United States v. Thompson

VAN EEEET, District Judge.

Defendant was convicted on an indictment charging him with a violation of the White Slave Traffic Act, so called, an offense made a felony, punishable by imprisonment for not to exceed five years, etc. (36 Stat. at Earge, 825), and was sentenced to imprisonment in the federal penitentiary at McNeil’s Island for an aggregate term of 18 months — a period of one year on the first count and 6 months on the second, the two to run consecu*347tively. Treating these two periods as constituting separate sentences, the defendant now moves to correct or amend the judgment, by changing the direction therein as to the place of confinement from the penitentiary to a county jail, upon the asserted ground that the court was without power to sentence him to undergo imprisonment in a penitentiary under its judgment.

The contention is based upon the ruling in Re Mills, 135 U. S. 263, 10 Sup. Ct. 762, 34 L. Ed. 107. In that case the defendant had been convicted of two several offenses prosecuted under separate indictments, but consolidated for trial, and was sentenced to a term of one year under one indictment and six months under the other; the judgments being necessarily separate and distinct, but both directing execution thereof by confinement in a penitentiary. The offenses charged were not in terms denounced as felonies, one being for selling liquor without a license, and the other for unlawfully importing liquor into the Indian Territory, and there was then no provision of the federal statute defining a felony. Under these circumstances it was held that, in view of the language of section 5541, R. S. (U. S. Comp.

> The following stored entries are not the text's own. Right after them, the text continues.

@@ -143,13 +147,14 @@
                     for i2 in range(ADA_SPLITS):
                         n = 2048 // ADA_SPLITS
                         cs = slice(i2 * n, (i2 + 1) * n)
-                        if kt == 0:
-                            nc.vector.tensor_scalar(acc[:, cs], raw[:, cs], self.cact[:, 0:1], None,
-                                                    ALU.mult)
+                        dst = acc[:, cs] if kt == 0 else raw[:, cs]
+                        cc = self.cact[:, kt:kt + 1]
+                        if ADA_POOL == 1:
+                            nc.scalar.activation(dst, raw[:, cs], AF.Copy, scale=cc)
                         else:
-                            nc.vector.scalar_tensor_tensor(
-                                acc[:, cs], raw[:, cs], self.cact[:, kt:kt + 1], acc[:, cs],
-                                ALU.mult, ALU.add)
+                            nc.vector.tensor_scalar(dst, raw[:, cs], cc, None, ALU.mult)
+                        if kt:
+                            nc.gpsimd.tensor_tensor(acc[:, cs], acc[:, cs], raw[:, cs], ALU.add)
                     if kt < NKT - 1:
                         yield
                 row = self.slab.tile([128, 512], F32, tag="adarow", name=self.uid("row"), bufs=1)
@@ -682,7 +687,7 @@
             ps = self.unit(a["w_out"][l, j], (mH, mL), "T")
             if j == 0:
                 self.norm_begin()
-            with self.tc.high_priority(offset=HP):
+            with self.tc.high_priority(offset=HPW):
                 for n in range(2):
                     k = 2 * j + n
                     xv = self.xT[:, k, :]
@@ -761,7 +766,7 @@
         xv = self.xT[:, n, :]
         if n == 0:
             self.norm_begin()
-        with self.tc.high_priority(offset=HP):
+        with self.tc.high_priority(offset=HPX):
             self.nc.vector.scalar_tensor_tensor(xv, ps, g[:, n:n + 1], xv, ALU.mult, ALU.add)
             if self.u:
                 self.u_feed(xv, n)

St. 1901, p. 3721), it was not competent for the court to direct the judgments to be executed by confinement in a penitentiary, neither of them embracing a term longer than one year; the court saying:

“A sentence simply of ‘imprisonment’ in tlie case of a person convicted of an offense against the United States — where the statute prescribing the punishment does not reguire that the accused shall be confined in a penitentiary— cannot be executed by confinement in a penitentiary, except in cases where the sentence is ‘for a period longer than one year.’ In neither of the cases against the accused was he sentenced to imprisonment for a period longer than one year.”

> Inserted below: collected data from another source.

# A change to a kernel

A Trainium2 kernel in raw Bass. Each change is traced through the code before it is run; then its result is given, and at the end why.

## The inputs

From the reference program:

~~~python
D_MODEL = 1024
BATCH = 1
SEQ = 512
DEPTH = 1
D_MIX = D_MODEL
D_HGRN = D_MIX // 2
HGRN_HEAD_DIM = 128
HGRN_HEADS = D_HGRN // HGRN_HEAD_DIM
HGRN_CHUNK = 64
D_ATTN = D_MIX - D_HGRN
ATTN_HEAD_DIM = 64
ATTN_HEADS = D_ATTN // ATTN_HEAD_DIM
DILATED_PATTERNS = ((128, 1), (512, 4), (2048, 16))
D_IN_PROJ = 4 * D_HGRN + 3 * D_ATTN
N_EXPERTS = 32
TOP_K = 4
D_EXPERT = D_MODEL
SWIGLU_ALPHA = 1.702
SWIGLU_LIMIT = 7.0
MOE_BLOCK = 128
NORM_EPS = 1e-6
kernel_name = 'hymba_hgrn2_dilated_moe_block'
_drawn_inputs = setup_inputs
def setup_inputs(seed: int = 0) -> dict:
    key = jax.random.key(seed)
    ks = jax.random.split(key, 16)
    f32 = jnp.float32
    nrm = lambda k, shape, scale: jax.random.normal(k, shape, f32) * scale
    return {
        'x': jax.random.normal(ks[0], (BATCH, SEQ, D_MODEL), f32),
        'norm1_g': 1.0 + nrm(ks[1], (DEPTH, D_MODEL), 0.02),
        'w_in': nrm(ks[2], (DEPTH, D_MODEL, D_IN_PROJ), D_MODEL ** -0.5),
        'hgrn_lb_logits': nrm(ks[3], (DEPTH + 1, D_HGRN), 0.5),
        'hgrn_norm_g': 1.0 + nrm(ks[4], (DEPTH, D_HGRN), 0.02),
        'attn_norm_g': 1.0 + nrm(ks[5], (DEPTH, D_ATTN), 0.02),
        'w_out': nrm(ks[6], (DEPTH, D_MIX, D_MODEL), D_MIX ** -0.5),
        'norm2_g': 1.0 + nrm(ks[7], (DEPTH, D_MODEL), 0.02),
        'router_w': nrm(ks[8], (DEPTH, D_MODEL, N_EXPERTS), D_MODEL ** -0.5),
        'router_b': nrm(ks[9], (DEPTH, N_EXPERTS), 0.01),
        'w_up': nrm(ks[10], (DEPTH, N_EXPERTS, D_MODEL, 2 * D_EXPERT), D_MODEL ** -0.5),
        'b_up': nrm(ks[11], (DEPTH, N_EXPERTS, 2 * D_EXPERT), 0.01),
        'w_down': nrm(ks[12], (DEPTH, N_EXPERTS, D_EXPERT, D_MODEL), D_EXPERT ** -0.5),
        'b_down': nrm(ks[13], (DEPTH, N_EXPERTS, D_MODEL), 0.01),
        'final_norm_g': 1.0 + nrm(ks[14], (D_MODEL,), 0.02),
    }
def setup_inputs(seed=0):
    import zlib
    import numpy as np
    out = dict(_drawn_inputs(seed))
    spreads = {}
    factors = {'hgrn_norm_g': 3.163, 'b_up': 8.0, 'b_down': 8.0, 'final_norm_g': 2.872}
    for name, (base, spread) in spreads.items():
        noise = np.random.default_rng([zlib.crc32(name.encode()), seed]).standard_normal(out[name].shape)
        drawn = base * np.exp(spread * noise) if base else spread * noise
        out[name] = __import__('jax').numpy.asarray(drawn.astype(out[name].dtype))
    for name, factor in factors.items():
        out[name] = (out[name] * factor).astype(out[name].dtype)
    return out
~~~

[1] The circumstances of that case are in no substantial respect parallel with the present, and in my judgment the ruling there made has no application to the facts involved here. In the first place, the defendant is, I think, mistaken in the assumption that he has been subjected to two separate sentences. The designation of separate periods under different counts of the same indictment, the second to commence coincident with the expiration of the first, does not, in my judgment, constitute separate sentences, but a single sentence, made up of the aggregate period specified, and constitutes but one punishment, evidenced by one and the same judgment. I am aware that the Mills Case seems to have been construed by some of the federal courts as holding that a judgment like the present, designating different periods of confinement upon different counts of the same indictment, constitutes separate and distinct sentences for each period; but neither the facts of that case nor anything said by the court support that view, and it is evidently based upon a misapprehension.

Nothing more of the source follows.